Adequacy

Following Brexit, the UK retained GDPR through the European Union (Withdrawal) Act, creating ‘UK GDPR’. Combined with the Data Protection Act 2018, this forms UK data protection law. UK GDPR mirrors EU GDPR with modifications: references to EU institutions replaced with UK equivalents, the ICO as supervisory authority, and national security exemptions reflecting UK law. The EU granted the UK adequacy status in 2021, allowing data to flow freely between EU/EEA and UK without additional safeguards. However, this adequacy is reviewed periodically and could be revoked if UK law diverges significantly from EU standards. The tension between UK GDPR’s protections and the broad surveillance powers under the Investigatory Powers Act remains a concern for EU adequacy assessments.

New Zealand’s Privacy Act 2020 modernizes the 1993 framework for contemporary data practices. Key changes include: mandatory notification of privacy breaches likely to cause serious harm (within 72 hours to the Privacy Commissioner plus affected individuals); stronger enforcement through compliance notices that are legally binding; new criminal offenses for deliberately misleading agencies about individual information requests; and enhanced cross-border disclosure rules requiring reasonable belief that recipients will protect information to comparable standards. The thirteen Information Privacy Principles remain the core framework, covering collection, storage, access, correction, retention, and disclosure. The Privacy Commissioner can issue binding compliance notices, order agencies to pay damages, and refer matters for prosecution. New Zealand maintains EU adequacy, facilitating data flows. The law applies to agencies ‘carrying on business’ in New Zealand even if based elsewhere.

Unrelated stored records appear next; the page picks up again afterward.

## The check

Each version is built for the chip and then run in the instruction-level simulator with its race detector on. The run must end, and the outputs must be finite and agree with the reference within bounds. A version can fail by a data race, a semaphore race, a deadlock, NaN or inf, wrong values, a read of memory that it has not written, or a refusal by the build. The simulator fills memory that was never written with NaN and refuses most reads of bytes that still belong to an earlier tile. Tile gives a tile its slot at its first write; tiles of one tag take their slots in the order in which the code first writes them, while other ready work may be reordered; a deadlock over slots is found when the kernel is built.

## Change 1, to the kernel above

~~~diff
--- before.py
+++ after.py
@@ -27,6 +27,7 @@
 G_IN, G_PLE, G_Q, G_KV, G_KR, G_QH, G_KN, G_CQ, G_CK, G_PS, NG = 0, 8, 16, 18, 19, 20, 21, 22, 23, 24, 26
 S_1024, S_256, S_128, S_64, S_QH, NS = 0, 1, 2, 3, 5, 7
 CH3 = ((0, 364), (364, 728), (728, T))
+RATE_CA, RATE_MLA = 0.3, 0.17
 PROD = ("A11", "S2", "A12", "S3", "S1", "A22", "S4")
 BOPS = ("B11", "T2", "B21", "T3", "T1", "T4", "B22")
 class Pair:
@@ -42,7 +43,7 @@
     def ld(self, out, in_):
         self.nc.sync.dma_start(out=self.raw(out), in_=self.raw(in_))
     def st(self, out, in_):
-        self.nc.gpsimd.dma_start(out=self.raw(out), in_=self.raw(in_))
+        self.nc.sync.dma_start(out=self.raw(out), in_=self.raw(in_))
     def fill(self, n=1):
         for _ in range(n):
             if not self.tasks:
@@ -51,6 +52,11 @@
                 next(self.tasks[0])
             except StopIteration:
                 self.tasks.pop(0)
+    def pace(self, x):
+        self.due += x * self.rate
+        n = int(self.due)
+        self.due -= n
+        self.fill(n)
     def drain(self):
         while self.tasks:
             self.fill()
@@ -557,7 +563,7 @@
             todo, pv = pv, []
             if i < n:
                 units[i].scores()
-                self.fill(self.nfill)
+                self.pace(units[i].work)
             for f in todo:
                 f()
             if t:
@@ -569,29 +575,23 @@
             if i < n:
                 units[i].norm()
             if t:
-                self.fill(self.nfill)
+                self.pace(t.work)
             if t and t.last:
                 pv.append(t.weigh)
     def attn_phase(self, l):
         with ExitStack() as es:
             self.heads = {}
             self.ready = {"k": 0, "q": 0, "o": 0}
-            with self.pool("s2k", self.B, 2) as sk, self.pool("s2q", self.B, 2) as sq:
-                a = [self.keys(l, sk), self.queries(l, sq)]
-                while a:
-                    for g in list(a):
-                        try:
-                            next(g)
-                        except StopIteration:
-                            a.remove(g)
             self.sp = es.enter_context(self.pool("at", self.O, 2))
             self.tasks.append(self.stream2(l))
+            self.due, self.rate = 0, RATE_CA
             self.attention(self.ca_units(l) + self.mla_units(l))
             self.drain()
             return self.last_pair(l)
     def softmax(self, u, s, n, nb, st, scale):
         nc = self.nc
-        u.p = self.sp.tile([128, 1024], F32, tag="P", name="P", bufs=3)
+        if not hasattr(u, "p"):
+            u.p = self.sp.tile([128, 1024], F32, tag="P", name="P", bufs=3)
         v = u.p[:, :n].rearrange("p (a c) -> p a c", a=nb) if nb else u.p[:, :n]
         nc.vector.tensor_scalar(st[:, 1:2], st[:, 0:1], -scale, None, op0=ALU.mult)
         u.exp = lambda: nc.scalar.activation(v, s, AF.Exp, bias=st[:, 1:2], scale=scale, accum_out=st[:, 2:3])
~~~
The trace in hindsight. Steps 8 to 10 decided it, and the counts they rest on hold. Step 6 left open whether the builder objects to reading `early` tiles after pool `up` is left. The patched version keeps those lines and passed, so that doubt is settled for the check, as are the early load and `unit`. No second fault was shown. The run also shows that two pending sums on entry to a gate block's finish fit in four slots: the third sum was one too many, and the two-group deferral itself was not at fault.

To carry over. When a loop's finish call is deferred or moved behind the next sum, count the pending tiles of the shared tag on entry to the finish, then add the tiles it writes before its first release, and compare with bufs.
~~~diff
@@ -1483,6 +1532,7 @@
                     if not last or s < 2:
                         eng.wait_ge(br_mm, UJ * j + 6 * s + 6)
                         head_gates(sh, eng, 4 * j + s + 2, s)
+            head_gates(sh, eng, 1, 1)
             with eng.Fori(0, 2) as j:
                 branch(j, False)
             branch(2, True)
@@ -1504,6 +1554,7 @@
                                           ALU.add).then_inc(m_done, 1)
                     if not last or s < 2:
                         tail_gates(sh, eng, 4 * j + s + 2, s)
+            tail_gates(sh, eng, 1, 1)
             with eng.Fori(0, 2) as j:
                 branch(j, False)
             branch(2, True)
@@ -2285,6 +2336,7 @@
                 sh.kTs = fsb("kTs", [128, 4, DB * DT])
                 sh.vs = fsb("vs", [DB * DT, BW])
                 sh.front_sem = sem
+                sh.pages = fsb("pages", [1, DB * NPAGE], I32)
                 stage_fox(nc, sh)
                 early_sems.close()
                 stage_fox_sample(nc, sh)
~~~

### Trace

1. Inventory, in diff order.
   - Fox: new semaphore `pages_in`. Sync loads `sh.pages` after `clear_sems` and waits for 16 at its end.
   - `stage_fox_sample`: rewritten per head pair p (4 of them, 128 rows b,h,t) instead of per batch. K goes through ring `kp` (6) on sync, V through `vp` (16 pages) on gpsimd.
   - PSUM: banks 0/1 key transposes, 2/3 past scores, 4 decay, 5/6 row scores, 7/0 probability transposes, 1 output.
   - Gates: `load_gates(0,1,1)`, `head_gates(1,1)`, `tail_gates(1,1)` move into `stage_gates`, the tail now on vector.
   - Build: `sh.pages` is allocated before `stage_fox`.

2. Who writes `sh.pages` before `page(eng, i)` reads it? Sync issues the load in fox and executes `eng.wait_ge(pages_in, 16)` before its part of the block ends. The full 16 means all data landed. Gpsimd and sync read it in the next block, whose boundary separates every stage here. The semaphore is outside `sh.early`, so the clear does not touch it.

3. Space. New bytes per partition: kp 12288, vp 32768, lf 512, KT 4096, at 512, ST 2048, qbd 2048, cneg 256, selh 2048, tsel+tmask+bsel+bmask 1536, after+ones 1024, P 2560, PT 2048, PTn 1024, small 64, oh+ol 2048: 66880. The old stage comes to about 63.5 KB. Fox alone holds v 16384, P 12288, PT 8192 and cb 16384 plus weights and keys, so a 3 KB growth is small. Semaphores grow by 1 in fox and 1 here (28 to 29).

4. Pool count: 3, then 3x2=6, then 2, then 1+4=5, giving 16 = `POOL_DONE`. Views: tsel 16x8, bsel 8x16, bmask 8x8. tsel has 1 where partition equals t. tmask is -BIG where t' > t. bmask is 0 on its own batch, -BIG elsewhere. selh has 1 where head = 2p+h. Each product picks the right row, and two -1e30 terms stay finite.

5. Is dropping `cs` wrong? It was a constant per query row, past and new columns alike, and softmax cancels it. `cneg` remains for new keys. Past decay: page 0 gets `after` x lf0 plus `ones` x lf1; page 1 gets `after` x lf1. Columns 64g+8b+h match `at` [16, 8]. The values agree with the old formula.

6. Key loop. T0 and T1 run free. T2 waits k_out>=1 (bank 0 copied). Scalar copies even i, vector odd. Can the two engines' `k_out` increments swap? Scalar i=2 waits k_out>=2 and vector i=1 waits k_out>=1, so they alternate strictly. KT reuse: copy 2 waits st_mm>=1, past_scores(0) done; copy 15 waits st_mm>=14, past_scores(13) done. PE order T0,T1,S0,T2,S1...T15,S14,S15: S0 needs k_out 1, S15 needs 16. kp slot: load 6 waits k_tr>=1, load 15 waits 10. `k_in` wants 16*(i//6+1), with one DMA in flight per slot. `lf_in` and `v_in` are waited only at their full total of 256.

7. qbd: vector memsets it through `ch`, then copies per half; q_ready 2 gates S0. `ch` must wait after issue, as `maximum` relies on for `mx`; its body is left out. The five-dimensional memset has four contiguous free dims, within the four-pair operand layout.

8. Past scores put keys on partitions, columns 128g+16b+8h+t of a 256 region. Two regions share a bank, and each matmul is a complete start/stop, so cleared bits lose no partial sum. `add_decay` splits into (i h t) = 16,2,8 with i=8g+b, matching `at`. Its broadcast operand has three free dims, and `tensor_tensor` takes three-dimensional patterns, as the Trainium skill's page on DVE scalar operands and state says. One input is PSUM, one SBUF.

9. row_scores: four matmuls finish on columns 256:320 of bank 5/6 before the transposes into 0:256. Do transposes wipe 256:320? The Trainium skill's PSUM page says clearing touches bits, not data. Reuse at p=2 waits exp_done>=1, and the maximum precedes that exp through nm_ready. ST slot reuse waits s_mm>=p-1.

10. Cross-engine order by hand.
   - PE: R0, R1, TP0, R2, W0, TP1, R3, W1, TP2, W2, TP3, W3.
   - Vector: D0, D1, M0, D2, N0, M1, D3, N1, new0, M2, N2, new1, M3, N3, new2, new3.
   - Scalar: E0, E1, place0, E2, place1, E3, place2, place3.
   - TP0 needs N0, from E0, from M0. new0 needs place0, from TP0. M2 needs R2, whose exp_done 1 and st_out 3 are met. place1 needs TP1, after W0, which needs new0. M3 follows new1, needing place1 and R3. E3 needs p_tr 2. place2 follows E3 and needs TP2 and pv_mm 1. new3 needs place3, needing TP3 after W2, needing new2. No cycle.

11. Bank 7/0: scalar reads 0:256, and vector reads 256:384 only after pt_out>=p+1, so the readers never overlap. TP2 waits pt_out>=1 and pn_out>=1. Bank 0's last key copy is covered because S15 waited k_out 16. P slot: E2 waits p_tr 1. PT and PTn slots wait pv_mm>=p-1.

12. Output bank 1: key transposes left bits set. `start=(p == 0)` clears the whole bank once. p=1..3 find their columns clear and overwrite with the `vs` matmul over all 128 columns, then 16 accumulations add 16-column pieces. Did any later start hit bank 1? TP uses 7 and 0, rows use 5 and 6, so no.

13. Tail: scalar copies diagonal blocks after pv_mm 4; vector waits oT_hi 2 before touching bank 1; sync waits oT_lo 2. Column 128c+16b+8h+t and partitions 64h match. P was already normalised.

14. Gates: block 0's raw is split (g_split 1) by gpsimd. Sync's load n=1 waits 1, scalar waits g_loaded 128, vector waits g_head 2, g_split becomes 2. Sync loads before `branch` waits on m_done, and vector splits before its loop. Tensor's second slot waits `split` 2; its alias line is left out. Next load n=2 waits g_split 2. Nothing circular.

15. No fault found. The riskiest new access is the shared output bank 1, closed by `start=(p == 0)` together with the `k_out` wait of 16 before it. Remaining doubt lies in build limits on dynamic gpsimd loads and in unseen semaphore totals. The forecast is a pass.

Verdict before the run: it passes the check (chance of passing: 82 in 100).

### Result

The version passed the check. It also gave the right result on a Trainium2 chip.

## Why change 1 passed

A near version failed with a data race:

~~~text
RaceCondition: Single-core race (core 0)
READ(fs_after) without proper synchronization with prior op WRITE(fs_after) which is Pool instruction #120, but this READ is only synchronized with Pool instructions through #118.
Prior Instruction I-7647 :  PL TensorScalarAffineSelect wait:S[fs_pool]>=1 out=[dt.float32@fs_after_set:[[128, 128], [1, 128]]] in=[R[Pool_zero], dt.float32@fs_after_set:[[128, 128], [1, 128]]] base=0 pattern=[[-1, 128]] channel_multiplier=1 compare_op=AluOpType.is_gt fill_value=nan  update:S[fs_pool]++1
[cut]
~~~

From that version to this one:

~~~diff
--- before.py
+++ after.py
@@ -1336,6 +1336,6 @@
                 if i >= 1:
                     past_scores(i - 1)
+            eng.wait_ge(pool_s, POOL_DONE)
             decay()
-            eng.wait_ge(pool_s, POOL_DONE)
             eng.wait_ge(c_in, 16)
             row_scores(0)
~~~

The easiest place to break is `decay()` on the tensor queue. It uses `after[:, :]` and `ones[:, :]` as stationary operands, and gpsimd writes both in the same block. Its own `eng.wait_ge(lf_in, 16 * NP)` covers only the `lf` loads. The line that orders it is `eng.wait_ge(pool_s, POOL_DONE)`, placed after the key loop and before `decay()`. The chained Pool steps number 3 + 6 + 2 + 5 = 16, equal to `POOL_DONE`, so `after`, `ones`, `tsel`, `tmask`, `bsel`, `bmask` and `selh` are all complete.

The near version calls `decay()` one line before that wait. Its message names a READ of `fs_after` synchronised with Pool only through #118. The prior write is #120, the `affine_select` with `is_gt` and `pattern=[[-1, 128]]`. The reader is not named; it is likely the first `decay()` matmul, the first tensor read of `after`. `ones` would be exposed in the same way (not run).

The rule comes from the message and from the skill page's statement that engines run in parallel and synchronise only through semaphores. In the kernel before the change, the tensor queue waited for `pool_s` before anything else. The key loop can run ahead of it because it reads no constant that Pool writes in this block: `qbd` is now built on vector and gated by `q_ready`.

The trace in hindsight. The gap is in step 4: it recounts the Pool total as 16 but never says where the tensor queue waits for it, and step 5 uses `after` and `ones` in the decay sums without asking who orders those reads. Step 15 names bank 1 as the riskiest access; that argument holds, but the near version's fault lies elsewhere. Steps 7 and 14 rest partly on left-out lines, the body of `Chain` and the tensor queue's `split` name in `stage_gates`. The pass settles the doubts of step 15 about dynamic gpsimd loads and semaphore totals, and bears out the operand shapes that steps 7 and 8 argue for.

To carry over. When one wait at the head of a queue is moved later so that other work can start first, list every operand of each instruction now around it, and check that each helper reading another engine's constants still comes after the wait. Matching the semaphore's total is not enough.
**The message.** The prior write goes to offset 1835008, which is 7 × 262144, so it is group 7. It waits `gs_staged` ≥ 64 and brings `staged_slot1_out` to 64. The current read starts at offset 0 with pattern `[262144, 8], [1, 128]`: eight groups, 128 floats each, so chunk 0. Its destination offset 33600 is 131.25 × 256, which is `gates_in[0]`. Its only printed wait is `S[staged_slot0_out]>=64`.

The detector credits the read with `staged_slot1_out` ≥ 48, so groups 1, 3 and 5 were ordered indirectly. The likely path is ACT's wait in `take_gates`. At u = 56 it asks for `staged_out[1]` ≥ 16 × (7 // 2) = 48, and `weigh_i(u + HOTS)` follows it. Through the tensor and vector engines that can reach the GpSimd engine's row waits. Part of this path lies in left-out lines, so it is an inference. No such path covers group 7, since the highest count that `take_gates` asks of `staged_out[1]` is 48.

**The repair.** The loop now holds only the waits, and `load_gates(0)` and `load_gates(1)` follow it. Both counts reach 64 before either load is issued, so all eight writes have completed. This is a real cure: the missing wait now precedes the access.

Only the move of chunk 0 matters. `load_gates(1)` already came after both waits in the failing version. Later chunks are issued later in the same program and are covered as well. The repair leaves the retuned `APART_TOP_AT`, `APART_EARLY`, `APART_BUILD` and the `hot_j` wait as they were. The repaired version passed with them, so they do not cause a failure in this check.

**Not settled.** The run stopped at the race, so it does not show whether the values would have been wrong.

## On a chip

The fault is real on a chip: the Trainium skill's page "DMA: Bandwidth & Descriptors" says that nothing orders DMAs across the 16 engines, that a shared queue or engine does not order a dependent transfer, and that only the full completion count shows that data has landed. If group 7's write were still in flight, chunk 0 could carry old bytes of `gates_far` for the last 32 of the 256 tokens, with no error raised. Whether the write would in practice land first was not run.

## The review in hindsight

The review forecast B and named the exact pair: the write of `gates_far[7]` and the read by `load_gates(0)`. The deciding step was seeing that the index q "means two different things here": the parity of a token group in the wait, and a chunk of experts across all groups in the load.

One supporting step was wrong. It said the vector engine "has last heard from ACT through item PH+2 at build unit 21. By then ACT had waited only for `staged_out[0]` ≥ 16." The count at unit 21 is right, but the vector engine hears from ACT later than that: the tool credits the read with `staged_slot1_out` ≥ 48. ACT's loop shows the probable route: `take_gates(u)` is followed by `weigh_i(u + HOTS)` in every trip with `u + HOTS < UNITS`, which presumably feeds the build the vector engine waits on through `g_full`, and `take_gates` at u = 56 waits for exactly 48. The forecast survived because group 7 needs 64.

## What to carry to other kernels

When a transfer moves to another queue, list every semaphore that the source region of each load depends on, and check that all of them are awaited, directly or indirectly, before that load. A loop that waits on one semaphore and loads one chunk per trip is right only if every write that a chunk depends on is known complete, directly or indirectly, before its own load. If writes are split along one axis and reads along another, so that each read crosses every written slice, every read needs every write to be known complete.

PIPEDA applies to private sector organizations collecting, using, or disclosing personal information in commercial activities across Canada (except in provinces with substantially similar legislation: Quebec, BC, Alberta). It implements ten fair information principles: accountability, identifying purposes, consent, limiting collection, limiting use/disclosure/retention, accuracy, safeguards, openness, individual access, and challenging compliance. Organizations must obtain meaningful consent, which varies by sensitivity and context. Individuals have rights to access their information and challenge its accuracy. The Privacy Commissioner of Canada investigates complaints, makes recommendations, and can seek court orders for compliance. Recent amendments (Bill C-27) propose replacing PIPEDA with the Consumer Privacy Protection Act, adding stronger penalties and algorithmic transparency requirements. Canada has EU adequacy status for commercial data transfers.

South Korea’s Personal Information Protection Act provides comprehensive data protection with strong enforcement. The law applies broadly to public and private sector personal information handling. Key requirements include: specific purpose limitation, consent for collection (with strict standards for sensitive data), security measures commensurate with risk, and individual rights to access, correct, delete, and suspend processing. The Personal Information Protection Commission (PIPC) supervises compliance and can impose administrative fines up to 3% of relevant revenue plus criminal penalties for severe violations. Data breach notification is mandatory within 24 hours. Cross-border transfers require consent plus one of: adequacy determination, binding corporate rules, or PIPC-recognized certifications. Korea achieved EU adequacy in 2021. The law is notably stricter than some GDPR requirements, particularly around consent standards and data minimization.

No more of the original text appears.